La realidad golpeaba a aYato tan fuerte como aquel viento nocturno, que sólo traía soledad y frustración al dios. Yukine se había quedado en casa de la diosa de la pobreza, mirando una y otra vez aquellos libros que habían creado para que Hiyori recobrara la memoria. Libros que sólo podían traerles dolor a ambos. Podía sentir el dolor de su tesoro sagrado, punzante, en su pecho. Demasiado intenso. Podía escuchar sus lágrimas y llantos resonar en su cabeza. Yato aguantaba su pesar y el de Yukine como mejor podía, pero no podía evitar marcharse para estar solo, en algún punto alto de la ciudad. Donde nada pudiera alcanzarle. La verdad era que Hiyori ya no se encontraba entre ellos. Había muerto. Era difícil de aceptar, pero lo había hecho.
Yato aún recordaba, con pesar en su corazón, la última vez que la vio. Habían estado discutiendo, ni siquiera sabía por qué, y ella se marchó para no volver jamás. La siguió, observándola durante días. Al parecer estaba en sus exámenes finales, pero parecía totalmente feliz. Yato no podía evitar sentirse frustrado, ¿es que no los echaba de menos ni un poco? Pero poco a poco se dio cuenta de Hiyori los estaba olvidando. Sin embargo, fue muy tarde para darse cuenta. La chica, que intentaba con todas sus fuerzas no olvidar algo tan importante como sentía que era lo que estaba olvidando, no prestó atención a lo que la rodeaba.
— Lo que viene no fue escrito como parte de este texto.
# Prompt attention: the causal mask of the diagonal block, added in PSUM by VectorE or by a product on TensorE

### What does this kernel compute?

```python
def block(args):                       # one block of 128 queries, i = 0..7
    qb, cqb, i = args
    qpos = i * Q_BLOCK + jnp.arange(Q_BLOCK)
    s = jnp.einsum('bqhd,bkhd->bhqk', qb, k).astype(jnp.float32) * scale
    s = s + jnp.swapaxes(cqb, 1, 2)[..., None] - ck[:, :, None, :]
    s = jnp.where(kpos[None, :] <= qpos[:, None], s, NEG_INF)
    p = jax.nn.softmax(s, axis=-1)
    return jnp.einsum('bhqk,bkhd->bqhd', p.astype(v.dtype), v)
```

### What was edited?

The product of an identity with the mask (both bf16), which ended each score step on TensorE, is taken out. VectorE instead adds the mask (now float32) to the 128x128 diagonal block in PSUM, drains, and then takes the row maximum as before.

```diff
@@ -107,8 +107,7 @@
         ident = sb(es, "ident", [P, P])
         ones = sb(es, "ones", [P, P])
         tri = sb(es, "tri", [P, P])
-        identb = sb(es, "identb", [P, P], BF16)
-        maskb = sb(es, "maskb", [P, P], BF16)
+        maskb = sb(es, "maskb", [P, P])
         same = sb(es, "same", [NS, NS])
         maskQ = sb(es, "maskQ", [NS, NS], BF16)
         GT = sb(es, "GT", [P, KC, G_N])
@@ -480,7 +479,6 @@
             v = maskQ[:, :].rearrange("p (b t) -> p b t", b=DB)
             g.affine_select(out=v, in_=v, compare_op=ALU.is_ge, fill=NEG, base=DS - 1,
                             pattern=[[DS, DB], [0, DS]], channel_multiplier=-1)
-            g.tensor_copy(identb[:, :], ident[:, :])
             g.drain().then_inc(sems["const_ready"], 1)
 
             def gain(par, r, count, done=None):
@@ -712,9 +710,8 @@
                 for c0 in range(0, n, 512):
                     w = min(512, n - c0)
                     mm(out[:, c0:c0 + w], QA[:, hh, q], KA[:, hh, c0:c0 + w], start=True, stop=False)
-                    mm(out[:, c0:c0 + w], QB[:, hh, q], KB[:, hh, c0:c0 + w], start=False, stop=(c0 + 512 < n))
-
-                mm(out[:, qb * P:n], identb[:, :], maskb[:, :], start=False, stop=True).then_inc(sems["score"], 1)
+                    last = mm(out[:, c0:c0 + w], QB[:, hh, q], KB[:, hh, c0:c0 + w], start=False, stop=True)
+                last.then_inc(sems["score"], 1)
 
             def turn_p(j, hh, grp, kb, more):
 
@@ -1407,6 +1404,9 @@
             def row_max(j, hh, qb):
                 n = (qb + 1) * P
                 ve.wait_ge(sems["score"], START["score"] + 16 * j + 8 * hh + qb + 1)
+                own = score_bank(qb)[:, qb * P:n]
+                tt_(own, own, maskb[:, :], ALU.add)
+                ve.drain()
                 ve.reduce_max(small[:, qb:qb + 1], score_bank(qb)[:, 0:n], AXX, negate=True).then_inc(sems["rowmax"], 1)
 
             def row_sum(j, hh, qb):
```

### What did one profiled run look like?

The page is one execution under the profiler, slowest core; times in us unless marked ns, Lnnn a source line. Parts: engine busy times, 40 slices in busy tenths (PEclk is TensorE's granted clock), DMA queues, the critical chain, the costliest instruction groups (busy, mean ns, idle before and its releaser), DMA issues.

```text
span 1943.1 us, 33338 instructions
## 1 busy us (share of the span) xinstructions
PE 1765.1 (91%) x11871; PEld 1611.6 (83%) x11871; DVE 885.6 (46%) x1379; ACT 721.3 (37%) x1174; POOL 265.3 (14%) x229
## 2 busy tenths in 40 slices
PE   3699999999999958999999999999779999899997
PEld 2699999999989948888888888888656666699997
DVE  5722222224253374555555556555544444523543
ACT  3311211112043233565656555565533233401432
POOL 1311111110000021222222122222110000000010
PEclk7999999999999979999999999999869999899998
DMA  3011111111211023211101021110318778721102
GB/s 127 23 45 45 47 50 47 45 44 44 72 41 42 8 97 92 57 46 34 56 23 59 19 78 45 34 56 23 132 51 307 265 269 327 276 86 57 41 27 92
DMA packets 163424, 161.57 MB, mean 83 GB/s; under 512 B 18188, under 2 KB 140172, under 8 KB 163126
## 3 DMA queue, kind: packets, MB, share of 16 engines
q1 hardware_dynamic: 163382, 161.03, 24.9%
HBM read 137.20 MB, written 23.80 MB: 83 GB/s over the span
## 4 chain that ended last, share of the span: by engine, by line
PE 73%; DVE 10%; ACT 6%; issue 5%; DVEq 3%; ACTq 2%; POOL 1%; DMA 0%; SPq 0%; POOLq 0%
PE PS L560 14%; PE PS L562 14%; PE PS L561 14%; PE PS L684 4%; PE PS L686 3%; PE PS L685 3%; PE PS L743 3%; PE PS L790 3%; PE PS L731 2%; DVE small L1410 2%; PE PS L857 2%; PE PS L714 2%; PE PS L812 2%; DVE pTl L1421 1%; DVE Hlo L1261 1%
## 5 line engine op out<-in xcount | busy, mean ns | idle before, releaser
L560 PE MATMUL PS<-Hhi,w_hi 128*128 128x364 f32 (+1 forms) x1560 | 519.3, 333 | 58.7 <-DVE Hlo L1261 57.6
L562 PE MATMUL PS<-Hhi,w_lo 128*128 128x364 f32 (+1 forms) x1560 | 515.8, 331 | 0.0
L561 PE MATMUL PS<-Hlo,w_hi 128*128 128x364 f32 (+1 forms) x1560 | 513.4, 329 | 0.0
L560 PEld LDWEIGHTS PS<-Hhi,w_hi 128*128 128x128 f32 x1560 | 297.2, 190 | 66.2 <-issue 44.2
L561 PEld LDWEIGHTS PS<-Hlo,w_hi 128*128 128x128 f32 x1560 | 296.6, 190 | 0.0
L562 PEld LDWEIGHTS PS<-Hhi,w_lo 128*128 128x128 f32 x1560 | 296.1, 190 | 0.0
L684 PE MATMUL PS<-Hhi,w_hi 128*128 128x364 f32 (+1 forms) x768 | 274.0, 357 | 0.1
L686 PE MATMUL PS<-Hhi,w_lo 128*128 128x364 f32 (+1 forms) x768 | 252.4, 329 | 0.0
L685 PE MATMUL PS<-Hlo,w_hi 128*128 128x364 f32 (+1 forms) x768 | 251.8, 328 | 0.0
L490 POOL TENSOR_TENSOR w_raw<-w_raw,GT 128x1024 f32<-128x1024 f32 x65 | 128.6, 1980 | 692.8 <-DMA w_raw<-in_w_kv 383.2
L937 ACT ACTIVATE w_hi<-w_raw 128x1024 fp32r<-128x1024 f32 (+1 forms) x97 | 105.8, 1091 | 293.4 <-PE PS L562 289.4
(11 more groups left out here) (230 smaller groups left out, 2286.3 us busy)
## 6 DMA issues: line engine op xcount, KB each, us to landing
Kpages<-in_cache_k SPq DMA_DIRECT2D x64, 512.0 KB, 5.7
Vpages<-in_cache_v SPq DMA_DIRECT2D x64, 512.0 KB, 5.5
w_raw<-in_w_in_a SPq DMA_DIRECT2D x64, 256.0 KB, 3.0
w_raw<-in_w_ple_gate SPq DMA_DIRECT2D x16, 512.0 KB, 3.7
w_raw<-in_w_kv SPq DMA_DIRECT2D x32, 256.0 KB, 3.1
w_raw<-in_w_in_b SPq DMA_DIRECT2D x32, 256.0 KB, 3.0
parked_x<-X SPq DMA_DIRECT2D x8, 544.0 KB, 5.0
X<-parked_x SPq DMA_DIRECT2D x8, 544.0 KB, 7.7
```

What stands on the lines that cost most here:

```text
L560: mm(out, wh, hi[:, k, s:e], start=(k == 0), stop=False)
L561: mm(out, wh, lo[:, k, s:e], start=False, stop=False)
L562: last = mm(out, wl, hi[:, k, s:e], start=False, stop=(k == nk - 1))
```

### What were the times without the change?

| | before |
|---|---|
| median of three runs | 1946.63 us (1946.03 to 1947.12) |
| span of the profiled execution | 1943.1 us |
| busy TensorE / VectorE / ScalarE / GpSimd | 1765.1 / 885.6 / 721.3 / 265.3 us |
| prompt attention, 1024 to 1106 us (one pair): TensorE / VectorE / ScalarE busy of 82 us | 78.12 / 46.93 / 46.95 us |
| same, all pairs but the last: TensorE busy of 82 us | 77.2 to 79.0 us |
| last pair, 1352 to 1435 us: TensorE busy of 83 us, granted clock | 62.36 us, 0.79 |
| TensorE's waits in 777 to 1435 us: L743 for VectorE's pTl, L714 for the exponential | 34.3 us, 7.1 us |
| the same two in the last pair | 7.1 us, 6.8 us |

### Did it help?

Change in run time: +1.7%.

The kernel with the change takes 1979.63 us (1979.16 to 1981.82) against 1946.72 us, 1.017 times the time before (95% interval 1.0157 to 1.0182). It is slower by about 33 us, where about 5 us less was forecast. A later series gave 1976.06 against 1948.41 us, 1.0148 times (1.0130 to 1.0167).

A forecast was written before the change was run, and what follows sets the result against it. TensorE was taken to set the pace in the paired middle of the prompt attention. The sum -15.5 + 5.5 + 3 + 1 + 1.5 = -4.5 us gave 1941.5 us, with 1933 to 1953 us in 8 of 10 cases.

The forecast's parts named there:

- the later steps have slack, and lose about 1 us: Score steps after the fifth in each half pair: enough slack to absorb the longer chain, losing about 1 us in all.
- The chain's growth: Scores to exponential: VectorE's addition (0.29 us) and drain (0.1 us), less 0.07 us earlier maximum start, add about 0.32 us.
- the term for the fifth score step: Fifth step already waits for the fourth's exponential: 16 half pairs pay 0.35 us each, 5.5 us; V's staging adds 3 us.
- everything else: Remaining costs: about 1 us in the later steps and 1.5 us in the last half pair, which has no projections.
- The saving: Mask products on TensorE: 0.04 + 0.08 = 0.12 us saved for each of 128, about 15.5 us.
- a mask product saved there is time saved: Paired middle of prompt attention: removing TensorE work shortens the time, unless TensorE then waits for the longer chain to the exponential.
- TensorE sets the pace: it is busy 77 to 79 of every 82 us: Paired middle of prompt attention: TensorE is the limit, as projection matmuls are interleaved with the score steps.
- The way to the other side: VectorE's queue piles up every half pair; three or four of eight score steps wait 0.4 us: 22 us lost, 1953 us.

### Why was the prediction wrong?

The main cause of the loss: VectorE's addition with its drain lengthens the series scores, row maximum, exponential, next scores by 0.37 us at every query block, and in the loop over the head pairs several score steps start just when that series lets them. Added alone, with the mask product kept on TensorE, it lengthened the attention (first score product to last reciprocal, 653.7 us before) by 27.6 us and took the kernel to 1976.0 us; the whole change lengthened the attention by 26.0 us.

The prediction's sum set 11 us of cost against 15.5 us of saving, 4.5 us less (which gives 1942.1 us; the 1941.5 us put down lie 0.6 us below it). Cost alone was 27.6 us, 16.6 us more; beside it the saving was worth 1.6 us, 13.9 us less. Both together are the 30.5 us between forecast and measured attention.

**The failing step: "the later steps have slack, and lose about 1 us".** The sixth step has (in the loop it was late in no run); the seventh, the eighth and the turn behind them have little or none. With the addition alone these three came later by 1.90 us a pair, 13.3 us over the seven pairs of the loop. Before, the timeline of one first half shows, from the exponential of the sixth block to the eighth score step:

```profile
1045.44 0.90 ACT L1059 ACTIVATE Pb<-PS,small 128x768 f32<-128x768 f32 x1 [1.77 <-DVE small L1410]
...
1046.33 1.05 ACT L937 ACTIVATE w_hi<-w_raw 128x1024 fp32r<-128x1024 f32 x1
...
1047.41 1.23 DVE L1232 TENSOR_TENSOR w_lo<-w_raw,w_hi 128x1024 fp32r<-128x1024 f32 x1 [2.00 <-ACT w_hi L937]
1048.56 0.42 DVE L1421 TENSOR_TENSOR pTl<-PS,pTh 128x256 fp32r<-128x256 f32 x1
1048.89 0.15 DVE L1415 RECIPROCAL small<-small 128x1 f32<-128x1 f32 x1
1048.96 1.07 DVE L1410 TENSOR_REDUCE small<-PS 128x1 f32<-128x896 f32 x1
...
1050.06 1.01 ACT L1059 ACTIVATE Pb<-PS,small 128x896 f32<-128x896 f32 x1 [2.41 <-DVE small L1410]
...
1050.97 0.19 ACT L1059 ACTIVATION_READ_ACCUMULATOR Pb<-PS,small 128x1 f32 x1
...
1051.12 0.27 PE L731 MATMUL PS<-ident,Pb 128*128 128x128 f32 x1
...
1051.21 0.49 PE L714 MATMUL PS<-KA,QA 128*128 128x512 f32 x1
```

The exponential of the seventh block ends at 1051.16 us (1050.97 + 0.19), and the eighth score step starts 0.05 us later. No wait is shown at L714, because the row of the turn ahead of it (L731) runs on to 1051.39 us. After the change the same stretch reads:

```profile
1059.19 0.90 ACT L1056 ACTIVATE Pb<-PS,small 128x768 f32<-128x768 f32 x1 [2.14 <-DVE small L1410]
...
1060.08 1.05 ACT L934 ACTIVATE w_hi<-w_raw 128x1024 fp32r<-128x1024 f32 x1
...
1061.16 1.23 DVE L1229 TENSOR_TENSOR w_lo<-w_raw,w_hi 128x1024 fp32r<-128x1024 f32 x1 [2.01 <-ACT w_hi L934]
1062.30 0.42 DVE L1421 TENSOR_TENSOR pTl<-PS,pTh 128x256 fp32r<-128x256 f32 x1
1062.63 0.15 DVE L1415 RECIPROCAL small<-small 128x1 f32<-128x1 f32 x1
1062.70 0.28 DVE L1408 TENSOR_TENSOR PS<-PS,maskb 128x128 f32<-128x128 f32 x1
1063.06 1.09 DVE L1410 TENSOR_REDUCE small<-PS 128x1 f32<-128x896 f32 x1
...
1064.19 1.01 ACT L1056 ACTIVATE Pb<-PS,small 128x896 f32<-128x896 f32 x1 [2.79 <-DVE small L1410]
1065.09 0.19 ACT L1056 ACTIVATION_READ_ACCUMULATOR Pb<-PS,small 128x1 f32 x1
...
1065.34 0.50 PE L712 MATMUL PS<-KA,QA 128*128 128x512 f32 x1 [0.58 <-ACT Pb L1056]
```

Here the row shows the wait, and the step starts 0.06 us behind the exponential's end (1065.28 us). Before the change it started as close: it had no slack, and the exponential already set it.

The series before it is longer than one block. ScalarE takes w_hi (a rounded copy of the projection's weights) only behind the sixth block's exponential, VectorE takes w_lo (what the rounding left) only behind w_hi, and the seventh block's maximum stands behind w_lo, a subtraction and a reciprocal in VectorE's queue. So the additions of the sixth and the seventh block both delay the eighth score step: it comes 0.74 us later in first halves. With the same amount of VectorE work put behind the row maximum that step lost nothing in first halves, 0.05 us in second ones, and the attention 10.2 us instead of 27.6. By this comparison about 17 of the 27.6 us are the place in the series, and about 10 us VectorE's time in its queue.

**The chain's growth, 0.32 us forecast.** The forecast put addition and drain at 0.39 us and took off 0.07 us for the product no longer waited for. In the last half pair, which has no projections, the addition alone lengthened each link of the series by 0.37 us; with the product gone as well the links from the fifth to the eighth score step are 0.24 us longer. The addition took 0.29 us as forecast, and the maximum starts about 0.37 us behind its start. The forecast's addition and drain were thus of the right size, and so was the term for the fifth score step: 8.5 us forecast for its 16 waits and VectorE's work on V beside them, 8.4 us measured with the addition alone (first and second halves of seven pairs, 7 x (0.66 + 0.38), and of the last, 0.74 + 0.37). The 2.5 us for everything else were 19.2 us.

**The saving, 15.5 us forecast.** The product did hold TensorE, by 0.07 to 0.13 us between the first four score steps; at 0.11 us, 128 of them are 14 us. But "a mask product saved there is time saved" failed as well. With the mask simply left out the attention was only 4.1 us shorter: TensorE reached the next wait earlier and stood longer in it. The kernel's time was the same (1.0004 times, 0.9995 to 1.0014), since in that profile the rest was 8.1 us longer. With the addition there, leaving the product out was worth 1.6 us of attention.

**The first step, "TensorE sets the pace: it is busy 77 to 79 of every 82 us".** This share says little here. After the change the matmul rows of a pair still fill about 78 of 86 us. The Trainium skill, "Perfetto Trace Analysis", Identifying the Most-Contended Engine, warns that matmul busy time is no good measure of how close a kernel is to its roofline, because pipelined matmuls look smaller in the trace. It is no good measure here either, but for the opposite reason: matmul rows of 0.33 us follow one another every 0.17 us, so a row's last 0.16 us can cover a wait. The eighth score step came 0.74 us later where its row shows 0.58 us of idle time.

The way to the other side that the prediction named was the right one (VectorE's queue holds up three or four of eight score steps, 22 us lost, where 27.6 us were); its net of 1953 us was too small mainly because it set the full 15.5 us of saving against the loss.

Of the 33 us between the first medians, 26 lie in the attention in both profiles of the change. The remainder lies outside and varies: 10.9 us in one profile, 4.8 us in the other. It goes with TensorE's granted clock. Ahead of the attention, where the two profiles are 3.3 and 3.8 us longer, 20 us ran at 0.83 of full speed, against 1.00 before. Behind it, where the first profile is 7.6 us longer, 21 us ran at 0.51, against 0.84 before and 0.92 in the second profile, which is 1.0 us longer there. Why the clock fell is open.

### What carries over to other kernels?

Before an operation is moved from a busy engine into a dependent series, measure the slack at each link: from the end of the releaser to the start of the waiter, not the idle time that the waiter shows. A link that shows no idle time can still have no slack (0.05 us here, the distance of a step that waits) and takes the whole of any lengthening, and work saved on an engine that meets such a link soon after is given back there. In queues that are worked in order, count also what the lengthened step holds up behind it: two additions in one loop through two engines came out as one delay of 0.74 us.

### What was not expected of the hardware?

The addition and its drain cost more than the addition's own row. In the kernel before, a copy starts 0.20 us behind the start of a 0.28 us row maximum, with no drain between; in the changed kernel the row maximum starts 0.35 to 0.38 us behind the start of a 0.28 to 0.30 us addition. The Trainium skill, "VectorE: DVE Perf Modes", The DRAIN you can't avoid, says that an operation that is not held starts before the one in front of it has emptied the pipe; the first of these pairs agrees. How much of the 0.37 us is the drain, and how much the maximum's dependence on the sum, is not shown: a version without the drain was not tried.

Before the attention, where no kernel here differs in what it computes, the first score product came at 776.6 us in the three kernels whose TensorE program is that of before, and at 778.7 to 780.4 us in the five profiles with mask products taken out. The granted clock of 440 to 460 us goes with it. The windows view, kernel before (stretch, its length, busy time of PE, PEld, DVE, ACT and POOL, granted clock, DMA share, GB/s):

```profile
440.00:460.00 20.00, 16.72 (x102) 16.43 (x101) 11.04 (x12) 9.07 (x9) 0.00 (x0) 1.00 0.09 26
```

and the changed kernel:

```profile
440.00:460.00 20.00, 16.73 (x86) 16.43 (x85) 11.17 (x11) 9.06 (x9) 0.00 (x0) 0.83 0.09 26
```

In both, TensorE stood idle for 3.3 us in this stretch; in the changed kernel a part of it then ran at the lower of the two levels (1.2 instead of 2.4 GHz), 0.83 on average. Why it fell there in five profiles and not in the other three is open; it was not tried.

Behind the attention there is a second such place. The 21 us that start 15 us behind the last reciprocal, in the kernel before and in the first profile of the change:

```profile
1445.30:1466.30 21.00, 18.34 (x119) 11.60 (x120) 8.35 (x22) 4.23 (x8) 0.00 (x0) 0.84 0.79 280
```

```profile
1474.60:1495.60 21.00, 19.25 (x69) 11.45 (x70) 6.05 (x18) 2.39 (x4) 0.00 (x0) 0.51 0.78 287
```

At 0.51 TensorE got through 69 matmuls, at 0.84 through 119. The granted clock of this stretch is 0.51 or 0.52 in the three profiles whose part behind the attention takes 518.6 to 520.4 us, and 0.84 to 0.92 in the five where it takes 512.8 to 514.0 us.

Así que, tal y como ocurrió cuando conoció a Yato, un camión la arrolló, con la única diferencia que en esa ocasión, nunca volvió a despertar. Cuando el dios conoció la noticia, el mundo se derrumbó, tanto para él como para Yukine, quienes eran los más apegados a la chica humana. Por supuesto que el resto de dioses presentaron sus respetos ante la muerte de la chica que habían conocido, llevando luto por largas semanas.
Yato recordaba ver, anonadado, el cuerpo de Hiyori tumbado en una cama de hospital, profundamente magullado e inerte, rodeada de sus padres, cuyos llantos, sollozos y lágrimas sonaban altos en sus oídos, aturdidores. Sin embargo, el llanto que más le dolía, incluso en el pecho, era el de Yukine, que lloraba y se aferraba al cuerpo ajeno como si quisiera despertarla. Como si fuera a hacerlo. El llanto de Yato no se escuchó. Sólo abrazó al tesoro sagrado, intentando compartir aquel dolor, mientras algunas lágrimas rebeldes y solitarias se escapaban, rodando por sus mejillas. Cuando el cuerpo de Hiyori se quedó completamente solo, el dios se quedó a su lado, velándola. Diciéndole todo lo que nunca le había dicho, porque tenía tanto que decirle.. aunque ella ya no pudiera escucharlo.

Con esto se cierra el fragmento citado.